Seen as one of the first New Labour advocates of greater self-reliance, Blunkett puts forward a balanced package designed to remove poorly targeted spending in the welfare budget, and foster a stronger culture of self-help. His speech on Wednesday comes on the same day as interventions by Labour and Conservative welfare frontbenchers made against the backdrop of Tory plans to cut welfare costs by £12bn.

Blunkett warns that if the massive cuts proposed by the chancellor, George Osborne, were implemented, they would “place the burden of austerity measures on the shoulders of those struggling to cope” and “raise searching questions about the kind of society Britain is becoming”.

In a speech to the centre-right thinktank Policy Exchange he will say: “The British people have so far been remarkably tolerant in the face of the austerity programme, which without quantitative easing would have plunged us even deeper into recession, but their patience is now running out.

“With 60% of cutbacks still to come, public services beginning to deteriorate rapidly and food banks springing up throughout the country the general election really is a moment to say enough is enough” .

In his most specific proposals Blunkett suggests the winter fuel allowance, the Christmas bonus and the free television licence for pensioners should all be taxed. He also calls for pensioners who continue to work to be required to pay national insurance and pay for prescriptions that are not for long-term conditions.

He also calls for the Living Wage – currently set at £7.85 for the UK and £9.15 in London – to become mandatory for businesses, in effect a large hike in the statutory minimum wage.

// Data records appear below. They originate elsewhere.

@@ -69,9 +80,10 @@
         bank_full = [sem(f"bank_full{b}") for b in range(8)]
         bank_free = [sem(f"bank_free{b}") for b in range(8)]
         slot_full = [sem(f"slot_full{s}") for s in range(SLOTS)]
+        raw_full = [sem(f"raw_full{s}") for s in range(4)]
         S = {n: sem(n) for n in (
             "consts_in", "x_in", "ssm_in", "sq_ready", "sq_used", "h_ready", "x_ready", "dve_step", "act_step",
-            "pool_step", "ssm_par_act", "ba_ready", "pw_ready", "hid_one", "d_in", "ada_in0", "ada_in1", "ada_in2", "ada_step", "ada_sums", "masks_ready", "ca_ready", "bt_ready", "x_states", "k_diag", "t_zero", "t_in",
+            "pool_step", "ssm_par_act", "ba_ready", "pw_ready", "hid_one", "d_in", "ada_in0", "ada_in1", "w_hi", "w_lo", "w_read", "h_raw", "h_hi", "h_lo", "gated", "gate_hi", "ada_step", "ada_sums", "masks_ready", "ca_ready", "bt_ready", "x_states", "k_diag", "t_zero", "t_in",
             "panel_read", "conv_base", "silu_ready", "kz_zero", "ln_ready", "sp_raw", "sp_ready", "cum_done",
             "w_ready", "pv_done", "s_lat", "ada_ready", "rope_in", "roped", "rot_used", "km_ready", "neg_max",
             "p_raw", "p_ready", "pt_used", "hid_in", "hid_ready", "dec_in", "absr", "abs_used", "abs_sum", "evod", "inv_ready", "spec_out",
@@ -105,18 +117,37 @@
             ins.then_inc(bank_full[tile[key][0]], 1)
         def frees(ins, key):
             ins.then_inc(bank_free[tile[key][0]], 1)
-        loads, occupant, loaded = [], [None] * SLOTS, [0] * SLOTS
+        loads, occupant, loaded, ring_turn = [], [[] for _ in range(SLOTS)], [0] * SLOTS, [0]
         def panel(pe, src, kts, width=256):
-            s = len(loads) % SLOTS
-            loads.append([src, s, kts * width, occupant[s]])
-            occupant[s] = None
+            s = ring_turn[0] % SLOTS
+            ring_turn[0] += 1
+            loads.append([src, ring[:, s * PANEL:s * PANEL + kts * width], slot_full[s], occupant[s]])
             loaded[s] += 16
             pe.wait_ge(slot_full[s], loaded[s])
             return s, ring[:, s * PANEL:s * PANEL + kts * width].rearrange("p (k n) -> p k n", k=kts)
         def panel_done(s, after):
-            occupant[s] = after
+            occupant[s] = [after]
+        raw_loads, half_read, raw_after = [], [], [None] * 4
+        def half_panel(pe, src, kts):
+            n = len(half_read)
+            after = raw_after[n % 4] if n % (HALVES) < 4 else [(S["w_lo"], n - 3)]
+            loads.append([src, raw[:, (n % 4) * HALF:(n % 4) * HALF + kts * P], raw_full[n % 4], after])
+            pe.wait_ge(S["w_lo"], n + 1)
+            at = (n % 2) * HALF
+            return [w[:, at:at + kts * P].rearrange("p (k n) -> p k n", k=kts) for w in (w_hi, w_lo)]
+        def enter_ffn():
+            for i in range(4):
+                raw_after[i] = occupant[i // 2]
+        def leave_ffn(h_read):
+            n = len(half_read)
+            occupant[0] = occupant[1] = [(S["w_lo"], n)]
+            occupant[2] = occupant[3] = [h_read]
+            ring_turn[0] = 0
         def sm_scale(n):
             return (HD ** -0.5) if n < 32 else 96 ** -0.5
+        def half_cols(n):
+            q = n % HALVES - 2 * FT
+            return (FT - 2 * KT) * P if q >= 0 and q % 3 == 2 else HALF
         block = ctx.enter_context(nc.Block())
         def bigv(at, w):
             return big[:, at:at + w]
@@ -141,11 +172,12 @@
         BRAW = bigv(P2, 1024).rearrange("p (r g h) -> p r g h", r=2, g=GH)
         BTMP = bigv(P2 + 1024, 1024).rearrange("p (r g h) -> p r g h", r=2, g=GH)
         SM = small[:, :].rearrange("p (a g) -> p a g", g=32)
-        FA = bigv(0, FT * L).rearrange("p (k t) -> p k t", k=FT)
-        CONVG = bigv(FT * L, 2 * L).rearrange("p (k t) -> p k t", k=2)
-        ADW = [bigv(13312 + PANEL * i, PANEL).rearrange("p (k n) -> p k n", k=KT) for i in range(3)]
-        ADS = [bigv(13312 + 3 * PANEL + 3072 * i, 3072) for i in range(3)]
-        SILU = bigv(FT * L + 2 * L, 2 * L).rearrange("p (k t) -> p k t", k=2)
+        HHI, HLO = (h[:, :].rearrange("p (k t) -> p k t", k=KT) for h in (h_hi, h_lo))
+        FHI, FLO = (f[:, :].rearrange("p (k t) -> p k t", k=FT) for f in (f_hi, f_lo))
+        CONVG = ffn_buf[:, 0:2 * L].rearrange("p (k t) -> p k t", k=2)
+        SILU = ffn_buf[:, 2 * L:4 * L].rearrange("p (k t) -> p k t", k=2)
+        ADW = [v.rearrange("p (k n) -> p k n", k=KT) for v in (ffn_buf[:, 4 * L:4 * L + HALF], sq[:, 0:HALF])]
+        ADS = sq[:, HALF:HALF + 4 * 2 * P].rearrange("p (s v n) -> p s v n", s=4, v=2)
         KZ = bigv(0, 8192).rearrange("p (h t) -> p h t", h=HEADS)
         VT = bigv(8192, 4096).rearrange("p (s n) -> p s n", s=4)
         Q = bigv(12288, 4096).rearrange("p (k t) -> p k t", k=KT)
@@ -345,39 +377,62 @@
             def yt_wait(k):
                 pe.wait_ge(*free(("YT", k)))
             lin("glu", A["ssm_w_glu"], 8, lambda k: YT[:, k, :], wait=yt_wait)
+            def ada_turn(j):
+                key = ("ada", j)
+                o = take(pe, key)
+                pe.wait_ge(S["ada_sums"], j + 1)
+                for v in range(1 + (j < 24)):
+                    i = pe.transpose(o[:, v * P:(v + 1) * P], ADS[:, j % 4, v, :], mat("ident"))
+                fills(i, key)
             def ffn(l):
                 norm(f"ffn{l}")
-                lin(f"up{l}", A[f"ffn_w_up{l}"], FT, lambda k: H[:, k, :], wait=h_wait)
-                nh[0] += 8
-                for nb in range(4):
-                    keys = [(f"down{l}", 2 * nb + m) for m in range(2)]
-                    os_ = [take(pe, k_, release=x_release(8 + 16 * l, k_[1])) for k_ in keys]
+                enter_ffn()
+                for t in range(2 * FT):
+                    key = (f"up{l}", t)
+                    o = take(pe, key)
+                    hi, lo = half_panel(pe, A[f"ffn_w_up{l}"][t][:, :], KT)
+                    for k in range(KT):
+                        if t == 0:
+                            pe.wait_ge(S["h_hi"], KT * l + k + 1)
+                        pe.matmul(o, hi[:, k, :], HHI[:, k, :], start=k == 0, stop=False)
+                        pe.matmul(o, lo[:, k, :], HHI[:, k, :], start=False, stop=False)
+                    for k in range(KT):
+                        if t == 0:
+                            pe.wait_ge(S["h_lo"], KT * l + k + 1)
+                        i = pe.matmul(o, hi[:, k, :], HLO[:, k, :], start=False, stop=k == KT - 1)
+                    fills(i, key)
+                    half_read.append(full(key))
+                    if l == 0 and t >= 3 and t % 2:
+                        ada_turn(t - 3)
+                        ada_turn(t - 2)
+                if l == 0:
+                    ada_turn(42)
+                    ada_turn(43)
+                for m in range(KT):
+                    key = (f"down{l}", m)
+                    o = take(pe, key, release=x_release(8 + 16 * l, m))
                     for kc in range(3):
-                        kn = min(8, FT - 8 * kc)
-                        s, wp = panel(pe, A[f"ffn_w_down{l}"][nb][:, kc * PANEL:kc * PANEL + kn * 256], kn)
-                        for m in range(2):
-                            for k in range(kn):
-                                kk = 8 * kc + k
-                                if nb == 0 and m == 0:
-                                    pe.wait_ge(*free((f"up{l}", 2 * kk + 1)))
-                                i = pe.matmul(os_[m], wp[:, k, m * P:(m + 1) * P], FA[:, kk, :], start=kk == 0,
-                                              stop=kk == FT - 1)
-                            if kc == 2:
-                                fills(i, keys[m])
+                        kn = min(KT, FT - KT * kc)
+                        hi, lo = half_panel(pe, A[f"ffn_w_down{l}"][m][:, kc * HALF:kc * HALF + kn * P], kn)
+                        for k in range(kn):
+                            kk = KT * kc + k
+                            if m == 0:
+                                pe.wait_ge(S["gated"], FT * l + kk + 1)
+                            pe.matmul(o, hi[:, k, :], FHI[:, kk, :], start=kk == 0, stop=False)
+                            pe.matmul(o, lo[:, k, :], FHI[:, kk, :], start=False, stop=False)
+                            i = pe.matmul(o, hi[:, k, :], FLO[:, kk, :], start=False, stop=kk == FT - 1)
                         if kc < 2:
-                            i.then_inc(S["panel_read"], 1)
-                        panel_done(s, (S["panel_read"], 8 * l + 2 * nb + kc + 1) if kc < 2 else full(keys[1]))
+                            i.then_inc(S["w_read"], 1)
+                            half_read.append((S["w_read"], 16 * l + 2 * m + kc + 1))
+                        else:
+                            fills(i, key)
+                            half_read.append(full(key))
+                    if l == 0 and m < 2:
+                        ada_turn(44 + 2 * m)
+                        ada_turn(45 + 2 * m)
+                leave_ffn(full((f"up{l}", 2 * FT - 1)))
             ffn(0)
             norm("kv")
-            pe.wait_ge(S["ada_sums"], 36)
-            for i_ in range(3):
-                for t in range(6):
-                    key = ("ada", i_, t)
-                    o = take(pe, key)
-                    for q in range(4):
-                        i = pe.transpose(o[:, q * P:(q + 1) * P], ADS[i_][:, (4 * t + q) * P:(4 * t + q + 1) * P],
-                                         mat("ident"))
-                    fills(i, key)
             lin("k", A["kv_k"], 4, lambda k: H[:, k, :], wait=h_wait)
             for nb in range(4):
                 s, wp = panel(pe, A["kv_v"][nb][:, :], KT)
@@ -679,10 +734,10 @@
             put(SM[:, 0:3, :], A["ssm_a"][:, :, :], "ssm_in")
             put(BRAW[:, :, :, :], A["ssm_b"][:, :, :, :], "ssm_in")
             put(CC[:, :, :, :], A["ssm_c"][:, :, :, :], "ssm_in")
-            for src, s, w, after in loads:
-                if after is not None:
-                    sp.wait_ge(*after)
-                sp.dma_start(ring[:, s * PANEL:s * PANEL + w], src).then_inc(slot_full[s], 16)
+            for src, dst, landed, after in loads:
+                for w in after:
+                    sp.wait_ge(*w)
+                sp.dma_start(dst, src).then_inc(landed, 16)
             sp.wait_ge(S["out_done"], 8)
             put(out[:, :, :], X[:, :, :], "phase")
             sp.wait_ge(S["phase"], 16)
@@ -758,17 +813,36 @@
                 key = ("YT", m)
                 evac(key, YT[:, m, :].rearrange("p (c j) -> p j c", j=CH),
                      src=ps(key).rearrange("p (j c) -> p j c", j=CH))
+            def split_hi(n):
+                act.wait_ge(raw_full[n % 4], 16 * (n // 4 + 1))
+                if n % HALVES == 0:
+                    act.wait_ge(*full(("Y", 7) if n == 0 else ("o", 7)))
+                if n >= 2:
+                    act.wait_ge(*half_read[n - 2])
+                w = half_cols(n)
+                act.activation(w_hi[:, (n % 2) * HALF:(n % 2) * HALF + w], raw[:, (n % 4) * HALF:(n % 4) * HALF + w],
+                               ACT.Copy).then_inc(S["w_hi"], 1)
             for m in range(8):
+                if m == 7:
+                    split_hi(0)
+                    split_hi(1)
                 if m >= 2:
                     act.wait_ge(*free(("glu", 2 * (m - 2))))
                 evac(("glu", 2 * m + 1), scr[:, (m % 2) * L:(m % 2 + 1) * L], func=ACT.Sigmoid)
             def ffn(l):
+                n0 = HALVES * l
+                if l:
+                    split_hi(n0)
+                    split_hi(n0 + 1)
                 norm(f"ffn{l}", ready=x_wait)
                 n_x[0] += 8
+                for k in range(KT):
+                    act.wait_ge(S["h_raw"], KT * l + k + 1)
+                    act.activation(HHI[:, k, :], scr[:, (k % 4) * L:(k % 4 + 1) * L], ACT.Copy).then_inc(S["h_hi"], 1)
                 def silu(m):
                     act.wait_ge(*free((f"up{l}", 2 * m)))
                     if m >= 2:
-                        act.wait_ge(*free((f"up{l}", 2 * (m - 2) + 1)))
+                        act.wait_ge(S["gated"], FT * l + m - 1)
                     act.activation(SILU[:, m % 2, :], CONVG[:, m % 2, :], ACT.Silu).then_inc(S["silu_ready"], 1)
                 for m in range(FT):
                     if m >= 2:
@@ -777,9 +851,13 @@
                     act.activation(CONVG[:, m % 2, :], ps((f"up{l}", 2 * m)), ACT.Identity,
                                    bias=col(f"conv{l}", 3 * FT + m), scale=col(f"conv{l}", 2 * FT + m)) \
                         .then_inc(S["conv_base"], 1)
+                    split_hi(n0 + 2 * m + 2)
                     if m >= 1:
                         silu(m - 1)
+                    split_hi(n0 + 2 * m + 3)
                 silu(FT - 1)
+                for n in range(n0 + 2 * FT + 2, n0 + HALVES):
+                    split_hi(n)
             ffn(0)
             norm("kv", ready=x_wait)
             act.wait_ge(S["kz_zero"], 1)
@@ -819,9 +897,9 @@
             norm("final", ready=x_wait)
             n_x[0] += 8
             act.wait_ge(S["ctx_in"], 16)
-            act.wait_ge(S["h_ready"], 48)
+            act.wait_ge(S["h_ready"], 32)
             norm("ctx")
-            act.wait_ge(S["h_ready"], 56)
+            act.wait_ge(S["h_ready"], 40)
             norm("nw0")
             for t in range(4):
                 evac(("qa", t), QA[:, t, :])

He also proposes that anyone that applies for child benefit for a second child would be required to attend appropriate classes in parenting, money management and postnatal learning.

His proposals came as Rachel Reeves, the shadow work and pensions secretary, said: “Our ambition must be to build an economy in which someone who is willing to put in the hours at work can support themselves and raise a family without having to rely on benefits to cover their rent.”

She will set out her housing benefit plans in a speech at Bloomberg in which she claims there has been a 66% rise in the numbers of working people claiming housing benefit since 2010. She warns the number of working people reliant on housing benefit will have more than doubled at a cost more than £14bn by 2020.

In a third intervention on welfare, Iain Duncan Smith, the work and pensions secretary, will urge City investors to take up the cause of social investment in welfare, saying they have the chance to reunite the City with the inner city.

He warns: “The disparity between the top and bottom of society is in many cases larger than it has ever been. We have a group of skilled professionals and wealth creators at the top of society who have little or no connection to those at the bottom.

“Yet in so many cases what divides the two is little more than a different start in life,” he will say.

Duncan Smith urges wealth creators to invest commercially in social improvement schemes and recognise “they could have a powerful influence on the communities themselves, a human interface between two polarised worlds, bringing success to the doorstep of failure, and two ends of our society closer together.”

He will also claim the growth in the size of the welfare state is at its lowest since the modern welfare state was founded, claiming that his reforms will have saved a total of £50bn cumulatively over the parliament. He says: “That is a momentous reversal of Labour’s reckless spending, but has led through a relentless focus on outcomes to 700,000 fewer people in workless households.”

Duncan Smith’s claims came as the communities secretary, Eric Pickles, announced that he had secured £74m for local councils to fund local welfare crisis relief schemes.

Ministers originally intended to abolish the local welfare assistance scheme, formerly the social fund, worth £180m last year. Poverty charities claimed Pickles had backtracked after local campaigns and a revolt by Tory backbenchers, saying it would remove funding for those fleeing domestic violence.